For a Shallow ShapNet

import torch
import torch.nn as nn
from ShapNet.utils import ModuleDimensions
from ShapNet import ShapleyModule, OverlappingShallowShapleyNetwork

batch_size = 32
class_num = 10
dim = 32

overlapping_modules = [
    ShapleyModule(
        inner_function=nn.Sequential(nn.Linear(2, class_num)),
        dimensions=ModuleDimensions(
            features=2, in_channel=1, out_channel=class_num
        ),
    ) for _ in range(dim * (dim - 1) // 2)
]
shallow_shapnet = OverlappingShallowShapleyNetwork(
    list_modules=overlapping_modules
)
inputs = torch.randn(batch_size, dim, ), )
shallow_shapnet(torch.randn(batch_size, dim, ), )
output, bias = shallow_shapnet(inputs, explain=True, )

For a Deep ShapNet

import torch
import torch.nn as nn
from ShapNet.utils import ModuleDimensions
from ShapNet import ShapleyModule, ShallowShapleyNetwork, DeepShapleyNetwork

dim = 32
dim_input_channels = 1
class_num = 10
inputs = torch.randn(32, dim, ), )


dims = ModuleDimensions(
    features=dim,
    in_channel=dim_input_channels,
    out_channel=class_num
)
deep_shapnet = DeepShapleyNetwork(
    list_shapnets=[
        ShallowShapleyNetwork(
            module_dict=nn.ModuleDict({
                "(0, 2)": ShapleyModule(
                    inner_function=nn.Linear(2, class_num),
                    dimensions=ModuleDimensions(
                        features=2, in_channel=1, out_channel=class_num
                    )
                )},
            ),
            dimensions=ModuleDimensions(dim, 1, class_num)
        ),
    ],
)
deep_shapnet(inputs)
outputs = deep_shapnet(inputs, explain=True, )

For a vision model:

import numpy as np
import torch
import torch.nn as nn

# =============================================================================
# Imports {\sc ShapNet}
# =============================================================================
from ShapNet import DeepConvShapNet, ShallowConvShapleyNetwork, ShapleyModule
from ShapNet.utils import ModuleDimensions, NAME_HEIGHT, NAME_WIDTH, \
    process_list_sizes

num_channels = 3
num_classes = 10
height = 32
width = 32
list_channels = [3, 16, 10]
pruning = [0.2, 0.]
kernel_sizes = process_list_sizes([2, (1, 3), ])
dilations = process_list_sizes([1, 2])
paddings = process_list_sizes([0, 0])
strides = process_list_sizes([1, 1])

args = {
    "list_shapnets": [
        ShallowConvShapleyNetwork(
            shapley_module=ShapleyModule(
                inner_function=nn.Sequential(
                    nn.Linear(
                        np.prod(kernel_sizes[i]) * list_channels[i],
                        list_channels[i + 1]),
                    nn.LeakyReLU()
                ),
                dimensions=ModuleDimensions(
                    features=int(np.prod(kernel_sizes[i])),
                    in_channel=list_channels[i],
                    out_channel=list_channels[i + 1])
            ),
            reference_values=None,
            kernel_size=kernel_sizes[i],
            dilation=dilations[i],
            padding=paddings[i],
            stride=strides[i]
        ) for i in range(len(list_channels) - 1)
    ],
    "reference_values": None,
    "residual": False,
    "named_output": False,
    "pruning": pruning
}

dcs = DeepConvShapNet(**args)

Citation

If this is useful, you could cite our work as

@inproceedings{
wang2021shapley,
title={Shapley Explanation Networks},
author={Rui Wang and Xiaoqian Wang and David I. Inouye},
booktitle={International Conference on Learning Representations},
year={2021},
url={https://openreview.net/forum?id=vsU0efpivw}
}

Comments

Training and layers specifications

Dear all, Thank you very much for the well documented implementation.

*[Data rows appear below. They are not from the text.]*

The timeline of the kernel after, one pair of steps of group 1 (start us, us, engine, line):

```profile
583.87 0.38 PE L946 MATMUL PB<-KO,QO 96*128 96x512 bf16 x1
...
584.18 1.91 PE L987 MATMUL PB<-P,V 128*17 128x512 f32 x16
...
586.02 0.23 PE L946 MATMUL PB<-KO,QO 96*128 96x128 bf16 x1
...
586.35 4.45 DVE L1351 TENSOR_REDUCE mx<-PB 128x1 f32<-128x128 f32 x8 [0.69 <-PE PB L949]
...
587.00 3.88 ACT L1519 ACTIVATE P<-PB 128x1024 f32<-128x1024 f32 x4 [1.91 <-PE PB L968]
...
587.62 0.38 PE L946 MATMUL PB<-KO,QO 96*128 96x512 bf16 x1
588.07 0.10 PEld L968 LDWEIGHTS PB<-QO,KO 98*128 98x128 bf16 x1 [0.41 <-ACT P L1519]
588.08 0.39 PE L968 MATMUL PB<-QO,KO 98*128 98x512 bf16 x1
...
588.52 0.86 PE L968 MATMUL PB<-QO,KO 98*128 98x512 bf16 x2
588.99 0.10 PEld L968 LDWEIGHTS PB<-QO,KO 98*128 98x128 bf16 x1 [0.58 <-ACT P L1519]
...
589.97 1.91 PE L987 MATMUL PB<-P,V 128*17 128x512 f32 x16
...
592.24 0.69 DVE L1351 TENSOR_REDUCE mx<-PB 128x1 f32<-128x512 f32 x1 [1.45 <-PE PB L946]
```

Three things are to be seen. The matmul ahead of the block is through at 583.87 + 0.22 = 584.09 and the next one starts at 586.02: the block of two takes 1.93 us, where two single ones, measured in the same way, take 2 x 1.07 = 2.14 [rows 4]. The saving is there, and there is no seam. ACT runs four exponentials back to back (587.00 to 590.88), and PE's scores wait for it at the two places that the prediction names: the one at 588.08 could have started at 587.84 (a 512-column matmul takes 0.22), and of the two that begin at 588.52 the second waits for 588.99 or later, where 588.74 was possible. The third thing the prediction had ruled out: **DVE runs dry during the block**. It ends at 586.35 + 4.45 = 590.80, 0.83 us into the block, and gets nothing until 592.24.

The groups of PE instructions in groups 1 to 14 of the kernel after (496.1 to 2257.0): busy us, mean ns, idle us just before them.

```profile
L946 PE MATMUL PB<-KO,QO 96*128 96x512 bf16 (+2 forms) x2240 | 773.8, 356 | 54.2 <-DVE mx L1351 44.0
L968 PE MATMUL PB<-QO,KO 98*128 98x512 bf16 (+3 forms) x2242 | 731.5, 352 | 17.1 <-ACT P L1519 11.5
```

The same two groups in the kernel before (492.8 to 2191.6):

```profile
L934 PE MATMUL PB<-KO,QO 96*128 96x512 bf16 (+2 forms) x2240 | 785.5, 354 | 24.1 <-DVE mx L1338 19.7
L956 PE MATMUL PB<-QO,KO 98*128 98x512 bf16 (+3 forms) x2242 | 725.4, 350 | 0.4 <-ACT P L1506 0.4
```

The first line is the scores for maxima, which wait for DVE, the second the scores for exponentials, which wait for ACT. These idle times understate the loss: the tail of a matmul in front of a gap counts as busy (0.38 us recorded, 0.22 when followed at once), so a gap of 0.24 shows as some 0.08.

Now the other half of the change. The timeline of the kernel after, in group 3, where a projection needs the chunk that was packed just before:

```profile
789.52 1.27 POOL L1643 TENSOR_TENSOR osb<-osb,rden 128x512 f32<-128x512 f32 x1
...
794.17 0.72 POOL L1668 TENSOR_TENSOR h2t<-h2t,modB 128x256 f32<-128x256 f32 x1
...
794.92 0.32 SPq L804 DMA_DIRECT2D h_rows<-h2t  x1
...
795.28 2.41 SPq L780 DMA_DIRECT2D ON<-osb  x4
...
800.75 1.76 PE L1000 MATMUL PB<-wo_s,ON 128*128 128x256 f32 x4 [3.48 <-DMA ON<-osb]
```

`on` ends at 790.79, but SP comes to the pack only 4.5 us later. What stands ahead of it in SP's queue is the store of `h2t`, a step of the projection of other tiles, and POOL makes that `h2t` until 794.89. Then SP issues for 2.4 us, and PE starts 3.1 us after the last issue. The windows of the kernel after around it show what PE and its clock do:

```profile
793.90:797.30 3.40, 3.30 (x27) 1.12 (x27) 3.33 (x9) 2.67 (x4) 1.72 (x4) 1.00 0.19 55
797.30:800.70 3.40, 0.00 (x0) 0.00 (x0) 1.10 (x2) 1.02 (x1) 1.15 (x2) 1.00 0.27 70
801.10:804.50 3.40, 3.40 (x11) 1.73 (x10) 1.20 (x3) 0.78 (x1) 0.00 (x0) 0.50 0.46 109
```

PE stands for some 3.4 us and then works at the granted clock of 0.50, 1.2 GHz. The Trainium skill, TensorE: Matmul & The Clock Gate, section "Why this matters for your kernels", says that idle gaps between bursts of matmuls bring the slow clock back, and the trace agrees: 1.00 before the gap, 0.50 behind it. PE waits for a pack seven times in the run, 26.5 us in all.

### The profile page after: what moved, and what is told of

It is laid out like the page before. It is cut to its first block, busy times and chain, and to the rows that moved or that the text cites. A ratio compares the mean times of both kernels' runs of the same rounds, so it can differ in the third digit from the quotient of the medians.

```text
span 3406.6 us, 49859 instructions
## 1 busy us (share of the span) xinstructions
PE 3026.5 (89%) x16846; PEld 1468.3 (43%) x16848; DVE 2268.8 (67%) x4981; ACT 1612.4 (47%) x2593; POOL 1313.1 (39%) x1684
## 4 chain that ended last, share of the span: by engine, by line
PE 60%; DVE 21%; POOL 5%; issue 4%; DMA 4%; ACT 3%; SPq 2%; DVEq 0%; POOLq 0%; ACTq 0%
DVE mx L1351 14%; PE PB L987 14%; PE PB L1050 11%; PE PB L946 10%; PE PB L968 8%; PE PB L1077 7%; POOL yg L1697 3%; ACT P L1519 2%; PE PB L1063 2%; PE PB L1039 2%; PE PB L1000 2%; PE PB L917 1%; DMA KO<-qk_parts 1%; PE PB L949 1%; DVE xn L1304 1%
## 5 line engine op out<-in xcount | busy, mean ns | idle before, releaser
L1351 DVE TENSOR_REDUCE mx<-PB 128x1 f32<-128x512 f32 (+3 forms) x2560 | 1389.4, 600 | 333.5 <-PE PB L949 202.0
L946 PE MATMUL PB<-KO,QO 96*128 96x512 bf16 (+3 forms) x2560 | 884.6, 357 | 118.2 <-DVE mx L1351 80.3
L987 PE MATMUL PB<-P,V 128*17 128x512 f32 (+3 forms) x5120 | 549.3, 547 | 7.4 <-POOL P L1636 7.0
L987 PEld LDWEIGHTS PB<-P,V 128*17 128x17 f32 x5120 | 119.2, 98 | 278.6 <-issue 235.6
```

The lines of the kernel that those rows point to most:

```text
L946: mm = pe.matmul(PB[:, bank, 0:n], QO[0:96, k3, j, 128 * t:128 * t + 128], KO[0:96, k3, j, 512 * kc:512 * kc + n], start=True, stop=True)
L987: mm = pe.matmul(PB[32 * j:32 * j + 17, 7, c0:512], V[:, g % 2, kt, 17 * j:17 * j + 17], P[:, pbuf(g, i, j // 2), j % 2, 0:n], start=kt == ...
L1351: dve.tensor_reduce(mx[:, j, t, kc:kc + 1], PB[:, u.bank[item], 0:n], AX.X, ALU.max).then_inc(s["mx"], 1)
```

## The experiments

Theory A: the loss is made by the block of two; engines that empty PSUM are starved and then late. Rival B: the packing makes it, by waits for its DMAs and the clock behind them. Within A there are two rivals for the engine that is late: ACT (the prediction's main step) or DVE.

I have a couple of questions: 1- Is there a training script available to investigate the training loop of such networks? 2- Does the training require any special setting or is it optimizer for weights optimization based on loss function? 3- Is there any limitation on the used layers, I plan to build my own network with LSTM and embedding layers to process one hot encoded variables? Best regards,

opened by Ahmed-Radwan094 4
syntax error & more code request
Hi, I'm trying to using ShapNet to visualize a CNN classifier.

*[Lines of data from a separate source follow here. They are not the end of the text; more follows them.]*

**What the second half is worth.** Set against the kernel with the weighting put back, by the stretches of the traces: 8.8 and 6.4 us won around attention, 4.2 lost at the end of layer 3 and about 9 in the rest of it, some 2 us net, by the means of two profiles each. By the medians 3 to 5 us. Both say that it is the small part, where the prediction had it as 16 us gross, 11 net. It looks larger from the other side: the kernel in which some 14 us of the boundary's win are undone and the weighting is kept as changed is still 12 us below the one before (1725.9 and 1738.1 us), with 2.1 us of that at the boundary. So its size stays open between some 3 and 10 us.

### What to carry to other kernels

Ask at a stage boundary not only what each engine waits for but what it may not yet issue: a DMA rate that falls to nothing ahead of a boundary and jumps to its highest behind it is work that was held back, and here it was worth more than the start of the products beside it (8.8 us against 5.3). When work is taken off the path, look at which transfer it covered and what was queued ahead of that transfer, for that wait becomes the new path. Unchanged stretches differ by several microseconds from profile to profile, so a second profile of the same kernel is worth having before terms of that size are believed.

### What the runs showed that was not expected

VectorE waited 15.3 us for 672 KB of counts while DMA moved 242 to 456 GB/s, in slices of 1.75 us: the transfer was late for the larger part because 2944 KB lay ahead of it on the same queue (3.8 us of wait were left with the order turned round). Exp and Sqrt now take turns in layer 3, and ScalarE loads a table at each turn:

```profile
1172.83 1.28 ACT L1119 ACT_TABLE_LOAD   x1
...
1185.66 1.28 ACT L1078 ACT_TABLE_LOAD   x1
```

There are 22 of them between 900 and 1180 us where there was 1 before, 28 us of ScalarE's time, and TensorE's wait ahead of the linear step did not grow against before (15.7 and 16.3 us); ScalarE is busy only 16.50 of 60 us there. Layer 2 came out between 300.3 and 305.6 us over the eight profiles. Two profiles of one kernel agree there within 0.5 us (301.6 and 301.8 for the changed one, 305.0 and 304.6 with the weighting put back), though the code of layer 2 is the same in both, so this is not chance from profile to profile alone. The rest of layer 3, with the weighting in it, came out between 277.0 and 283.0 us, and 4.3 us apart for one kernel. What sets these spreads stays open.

I noticed a similar syntax error in README doc like: inputs = torch.randn(32, dim, ), )

And how can I have this visualization image occurred in your paper:

By the way, is that ok to share your EXPERIMENTS & VISUALIZATIONS code (the 3rd part of your 2021 ICLR paper)?

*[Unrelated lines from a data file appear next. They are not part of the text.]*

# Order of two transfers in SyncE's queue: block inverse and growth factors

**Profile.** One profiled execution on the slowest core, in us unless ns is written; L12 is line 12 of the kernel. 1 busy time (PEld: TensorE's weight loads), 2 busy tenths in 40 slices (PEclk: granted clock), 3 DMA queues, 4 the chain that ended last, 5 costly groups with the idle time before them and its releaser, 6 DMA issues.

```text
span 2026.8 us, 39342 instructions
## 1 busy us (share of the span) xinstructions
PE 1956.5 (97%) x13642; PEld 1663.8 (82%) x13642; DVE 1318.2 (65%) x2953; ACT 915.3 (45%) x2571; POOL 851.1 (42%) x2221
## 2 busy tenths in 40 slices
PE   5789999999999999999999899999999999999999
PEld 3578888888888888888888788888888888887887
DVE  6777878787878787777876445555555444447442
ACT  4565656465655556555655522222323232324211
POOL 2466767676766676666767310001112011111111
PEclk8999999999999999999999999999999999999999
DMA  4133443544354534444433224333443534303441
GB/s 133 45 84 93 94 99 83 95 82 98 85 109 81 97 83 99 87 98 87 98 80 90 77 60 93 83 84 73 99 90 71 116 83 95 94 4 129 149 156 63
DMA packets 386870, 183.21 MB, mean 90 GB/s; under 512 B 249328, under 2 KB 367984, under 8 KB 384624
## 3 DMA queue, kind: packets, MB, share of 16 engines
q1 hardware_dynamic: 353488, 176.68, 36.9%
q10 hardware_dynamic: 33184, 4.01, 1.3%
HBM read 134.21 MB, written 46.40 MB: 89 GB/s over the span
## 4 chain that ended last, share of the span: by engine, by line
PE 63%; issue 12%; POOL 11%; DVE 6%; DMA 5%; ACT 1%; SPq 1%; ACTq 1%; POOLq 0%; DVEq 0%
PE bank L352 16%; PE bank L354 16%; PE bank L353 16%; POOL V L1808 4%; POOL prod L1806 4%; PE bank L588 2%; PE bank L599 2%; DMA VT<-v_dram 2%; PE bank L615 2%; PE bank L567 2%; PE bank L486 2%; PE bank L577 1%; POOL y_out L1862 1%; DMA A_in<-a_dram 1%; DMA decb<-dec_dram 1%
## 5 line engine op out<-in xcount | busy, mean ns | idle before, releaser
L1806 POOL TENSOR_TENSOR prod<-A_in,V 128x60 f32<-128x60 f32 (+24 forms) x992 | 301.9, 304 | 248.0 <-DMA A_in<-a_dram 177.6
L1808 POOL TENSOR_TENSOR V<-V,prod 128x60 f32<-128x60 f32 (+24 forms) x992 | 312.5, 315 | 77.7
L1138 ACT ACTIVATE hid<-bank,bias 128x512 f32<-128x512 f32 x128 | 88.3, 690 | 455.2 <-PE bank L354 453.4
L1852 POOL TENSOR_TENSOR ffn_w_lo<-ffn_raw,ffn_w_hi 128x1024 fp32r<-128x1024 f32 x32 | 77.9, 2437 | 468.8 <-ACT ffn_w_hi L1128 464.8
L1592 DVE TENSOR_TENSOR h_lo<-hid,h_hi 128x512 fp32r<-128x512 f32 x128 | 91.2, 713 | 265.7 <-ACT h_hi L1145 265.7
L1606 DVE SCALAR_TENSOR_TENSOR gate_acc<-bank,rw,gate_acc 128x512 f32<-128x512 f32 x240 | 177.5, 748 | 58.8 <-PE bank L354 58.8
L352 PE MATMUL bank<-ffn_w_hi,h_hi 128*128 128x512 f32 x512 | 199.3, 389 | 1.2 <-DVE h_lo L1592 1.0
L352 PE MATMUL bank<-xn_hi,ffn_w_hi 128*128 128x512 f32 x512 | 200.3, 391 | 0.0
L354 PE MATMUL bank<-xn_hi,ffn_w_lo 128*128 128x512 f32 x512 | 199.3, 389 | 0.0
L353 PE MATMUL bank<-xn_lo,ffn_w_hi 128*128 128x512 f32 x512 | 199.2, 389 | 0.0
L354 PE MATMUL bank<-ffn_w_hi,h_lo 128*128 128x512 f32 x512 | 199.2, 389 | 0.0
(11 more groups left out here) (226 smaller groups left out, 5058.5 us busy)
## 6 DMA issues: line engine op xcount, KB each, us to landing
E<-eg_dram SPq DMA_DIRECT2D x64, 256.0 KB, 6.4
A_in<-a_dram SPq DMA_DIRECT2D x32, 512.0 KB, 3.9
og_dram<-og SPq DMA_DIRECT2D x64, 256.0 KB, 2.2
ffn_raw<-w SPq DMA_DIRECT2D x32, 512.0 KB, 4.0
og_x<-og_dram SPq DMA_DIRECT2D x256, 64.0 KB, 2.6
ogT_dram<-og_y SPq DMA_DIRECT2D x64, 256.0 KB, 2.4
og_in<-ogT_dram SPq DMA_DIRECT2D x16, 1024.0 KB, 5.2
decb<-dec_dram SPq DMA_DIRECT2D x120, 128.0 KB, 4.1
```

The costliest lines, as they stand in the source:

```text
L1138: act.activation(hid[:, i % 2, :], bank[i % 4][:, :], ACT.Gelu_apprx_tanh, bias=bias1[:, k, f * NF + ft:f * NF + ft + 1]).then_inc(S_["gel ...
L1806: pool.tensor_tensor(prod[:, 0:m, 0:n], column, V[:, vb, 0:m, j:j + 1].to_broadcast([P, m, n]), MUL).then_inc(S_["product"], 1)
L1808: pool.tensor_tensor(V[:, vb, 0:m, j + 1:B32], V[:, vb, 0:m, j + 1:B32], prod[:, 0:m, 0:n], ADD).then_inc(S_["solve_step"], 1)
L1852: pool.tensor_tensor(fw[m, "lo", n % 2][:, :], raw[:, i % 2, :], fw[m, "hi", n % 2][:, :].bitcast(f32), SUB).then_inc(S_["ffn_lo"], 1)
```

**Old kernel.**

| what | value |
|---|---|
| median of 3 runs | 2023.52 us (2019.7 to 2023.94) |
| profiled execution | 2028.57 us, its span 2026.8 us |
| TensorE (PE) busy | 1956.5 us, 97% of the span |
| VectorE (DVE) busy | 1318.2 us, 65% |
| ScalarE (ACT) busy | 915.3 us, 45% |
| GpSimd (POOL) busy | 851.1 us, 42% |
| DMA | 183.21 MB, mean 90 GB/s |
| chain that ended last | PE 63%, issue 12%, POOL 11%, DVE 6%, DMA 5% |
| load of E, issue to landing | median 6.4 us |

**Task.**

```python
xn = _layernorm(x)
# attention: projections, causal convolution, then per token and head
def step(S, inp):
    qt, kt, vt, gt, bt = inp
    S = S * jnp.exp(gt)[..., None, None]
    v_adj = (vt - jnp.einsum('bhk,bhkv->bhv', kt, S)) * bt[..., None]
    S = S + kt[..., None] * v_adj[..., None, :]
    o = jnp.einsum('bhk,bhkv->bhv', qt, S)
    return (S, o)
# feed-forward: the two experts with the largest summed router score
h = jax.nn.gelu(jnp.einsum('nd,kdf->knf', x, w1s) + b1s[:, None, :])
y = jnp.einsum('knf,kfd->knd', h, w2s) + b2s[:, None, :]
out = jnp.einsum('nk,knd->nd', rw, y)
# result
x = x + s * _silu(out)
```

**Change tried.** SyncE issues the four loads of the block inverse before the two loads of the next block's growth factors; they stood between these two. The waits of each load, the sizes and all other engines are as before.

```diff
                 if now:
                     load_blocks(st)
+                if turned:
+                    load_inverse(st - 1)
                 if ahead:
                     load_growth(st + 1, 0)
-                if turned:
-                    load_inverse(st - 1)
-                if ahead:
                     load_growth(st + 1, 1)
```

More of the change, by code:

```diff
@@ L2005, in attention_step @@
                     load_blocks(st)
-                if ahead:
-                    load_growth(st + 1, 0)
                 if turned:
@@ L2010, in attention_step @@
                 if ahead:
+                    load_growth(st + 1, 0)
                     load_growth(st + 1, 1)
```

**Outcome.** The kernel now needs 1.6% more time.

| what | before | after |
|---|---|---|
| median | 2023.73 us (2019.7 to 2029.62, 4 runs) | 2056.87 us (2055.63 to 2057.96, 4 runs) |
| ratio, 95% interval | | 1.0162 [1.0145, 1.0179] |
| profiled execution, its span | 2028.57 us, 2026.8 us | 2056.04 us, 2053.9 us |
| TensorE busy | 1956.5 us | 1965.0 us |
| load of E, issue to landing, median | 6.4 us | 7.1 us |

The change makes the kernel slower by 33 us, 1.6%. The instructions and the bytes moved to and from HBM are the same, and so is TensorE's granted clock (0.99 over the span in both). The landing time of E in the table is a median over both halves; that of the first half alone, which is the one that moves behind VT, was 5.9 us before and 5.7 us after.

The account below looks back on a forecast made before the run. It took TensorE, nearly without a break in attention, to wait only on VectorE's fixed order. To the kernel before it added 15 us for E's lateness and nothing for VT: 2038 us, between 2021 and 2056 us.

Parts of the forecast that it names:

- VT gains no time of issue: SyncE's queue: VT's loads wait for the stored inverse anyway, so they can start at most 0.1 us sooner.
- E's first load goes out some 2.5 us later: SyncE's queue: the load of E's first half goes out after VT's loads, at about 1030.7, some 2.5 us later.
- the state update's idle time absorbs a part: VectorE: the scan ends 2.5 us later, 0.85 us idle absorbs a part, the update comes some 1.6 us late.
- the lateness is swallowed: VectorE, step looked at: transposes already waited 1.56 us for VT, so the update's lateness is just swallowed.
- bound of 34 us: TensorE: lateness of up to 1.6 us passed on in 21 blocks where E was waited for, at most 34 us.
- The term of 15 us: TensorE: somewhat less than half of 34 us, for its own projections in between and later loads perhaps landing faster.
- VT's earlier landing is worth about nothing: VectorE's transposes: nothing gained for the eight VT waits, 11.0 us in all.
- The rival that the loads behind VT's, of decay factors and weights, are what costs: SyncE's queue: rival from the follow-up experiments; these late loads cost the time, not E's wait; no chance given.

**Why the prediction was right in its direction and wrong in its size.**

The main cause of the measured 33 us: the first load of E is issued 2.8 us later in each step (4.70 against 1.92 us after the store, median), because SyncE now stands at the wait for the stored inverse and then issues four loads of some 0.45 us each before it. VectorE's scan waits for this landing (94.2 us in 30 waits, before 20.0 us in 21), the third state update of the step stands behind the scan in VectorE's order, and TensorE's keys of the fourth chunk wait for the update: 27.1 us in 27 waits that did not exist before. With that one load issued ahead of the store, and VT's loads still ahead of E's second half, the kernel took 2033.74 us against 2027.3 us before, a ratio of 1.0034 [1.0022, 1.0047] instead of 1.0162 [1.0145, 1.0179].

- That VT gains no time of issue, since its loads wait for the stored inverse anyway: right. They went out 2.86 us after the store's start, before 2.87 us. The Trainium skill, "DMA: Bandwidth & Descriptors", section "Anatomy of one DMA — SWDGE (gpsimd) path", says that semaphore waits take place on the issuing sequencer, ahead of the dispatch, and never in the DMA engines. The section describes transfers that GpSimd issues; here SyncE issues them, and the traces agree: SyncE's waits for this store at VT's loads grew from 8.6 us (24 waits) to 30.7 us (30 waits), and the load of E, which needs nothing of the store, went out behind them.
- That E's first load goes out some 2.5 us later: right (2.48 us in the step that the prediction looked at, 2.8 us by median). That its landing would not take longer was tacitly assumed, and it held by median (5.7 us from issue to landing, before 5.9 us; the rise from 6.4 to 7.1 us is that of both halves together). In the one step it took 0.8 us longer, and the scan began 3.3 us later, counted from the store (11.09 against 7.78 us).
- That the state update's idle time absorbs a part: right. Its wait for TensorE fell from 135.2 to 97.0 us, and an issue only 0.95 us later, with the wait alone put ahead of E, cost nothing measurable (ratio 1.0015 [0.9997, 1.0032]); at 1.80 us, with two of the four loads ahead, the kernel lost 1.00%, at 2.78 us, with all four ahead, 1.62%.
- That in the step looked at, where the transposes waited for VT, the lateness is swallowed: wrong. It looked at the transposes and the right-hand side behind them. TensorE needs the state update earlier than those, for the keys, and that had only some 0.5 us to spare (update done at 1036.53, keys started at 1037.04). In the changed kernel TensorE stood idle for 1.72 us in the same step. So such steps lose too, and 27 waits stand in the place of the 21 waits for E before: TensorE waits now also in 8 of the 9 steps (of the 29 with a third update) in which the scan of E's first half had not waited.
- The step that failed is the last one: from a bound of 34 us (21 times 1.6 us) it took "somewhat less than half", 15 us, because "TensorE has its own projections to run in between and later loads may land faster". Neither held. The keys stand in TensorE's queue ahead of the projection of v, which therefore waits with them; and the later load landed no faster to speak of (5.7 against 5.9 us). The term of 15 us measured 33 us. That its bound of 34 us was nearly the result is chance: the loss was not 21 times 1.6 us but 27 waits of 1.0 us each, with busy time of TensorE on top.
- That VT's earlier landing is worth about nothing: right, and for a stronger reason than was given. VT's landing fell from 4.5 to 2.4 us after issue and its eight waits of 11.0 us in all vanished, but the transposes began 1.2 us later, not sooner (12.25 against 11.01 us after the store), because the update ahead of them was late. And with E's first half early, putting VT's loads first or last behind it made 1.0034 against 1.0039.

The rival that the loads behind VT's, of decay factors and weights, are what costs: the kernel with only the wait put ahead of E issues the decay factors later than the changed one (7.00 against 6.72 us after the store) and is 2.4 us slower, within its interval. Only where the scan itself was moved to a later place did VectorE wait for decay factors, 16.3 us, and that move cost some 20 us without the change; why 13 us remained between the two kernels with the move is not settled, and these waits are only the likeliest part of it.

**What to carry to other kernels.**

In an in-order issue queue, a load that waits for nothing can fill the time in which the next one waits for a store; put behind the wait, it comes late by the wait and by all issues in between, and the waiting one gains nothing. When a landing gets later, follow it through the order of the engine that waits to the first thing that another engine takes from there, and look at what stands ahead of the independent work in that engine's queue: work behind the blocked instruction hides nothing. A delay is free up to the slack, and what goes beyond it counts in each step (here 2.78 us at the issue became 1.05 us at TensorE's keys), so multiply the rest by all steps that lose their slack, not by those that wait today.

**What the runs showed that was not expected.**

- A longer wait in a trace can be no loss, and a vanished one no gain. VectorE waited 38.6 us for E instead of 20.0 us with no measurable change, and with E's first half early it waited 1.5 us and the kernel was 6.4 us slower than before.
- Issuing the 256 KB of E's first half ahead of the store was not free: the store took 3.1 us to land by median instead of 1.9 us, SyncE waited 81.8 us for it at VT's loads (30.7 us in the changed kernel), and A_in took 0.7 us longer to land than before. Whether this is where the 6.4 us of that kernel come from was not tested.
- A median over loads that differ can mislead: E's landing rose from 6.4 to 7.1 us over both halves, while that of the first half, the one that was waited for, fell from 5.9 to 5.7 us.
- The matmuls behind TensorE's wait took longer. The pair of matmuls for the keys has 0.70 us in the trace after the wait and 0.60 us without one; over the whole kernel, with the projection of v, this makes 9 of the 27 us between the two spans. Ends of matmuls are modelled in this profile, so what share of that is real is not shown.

Anyway, thanks a lot for the project! Wish you all the best!
opened by suradaBANG 2
Can't run the code
Hi, I try to run the code in the box "For a Shapley Module“，but I only got the following error

C:\Users\hp\anaconda3\envs\py38\lib\site-packages\torch\tensor.py:904: UserWarning: Named tensors and all their associated APIs are an experimental feature and subject to change. Please do not use them for anything important until they are released as stable. (Triggered internally at . .\c10/core/TensorImpl.h:930.) return super(Tensor, self).rename(names).

Do you know the reason of it? How I can avoid it? Thank you!
opened by oppsitre 1
How to reproduce the result of DeepShap as shown in the paper?

Hi, I am trying to build a DeepShap model, but I have some difficulties. Could you please help me with the construction of the model (e.g., a model for 32-dimensional feature)? I tried the given example, but it seems only one ShapleyModule in the model.

Thank you very much in advance!

opened by SiyuLou 0
is it possible to explain a black box model with Shapley networks?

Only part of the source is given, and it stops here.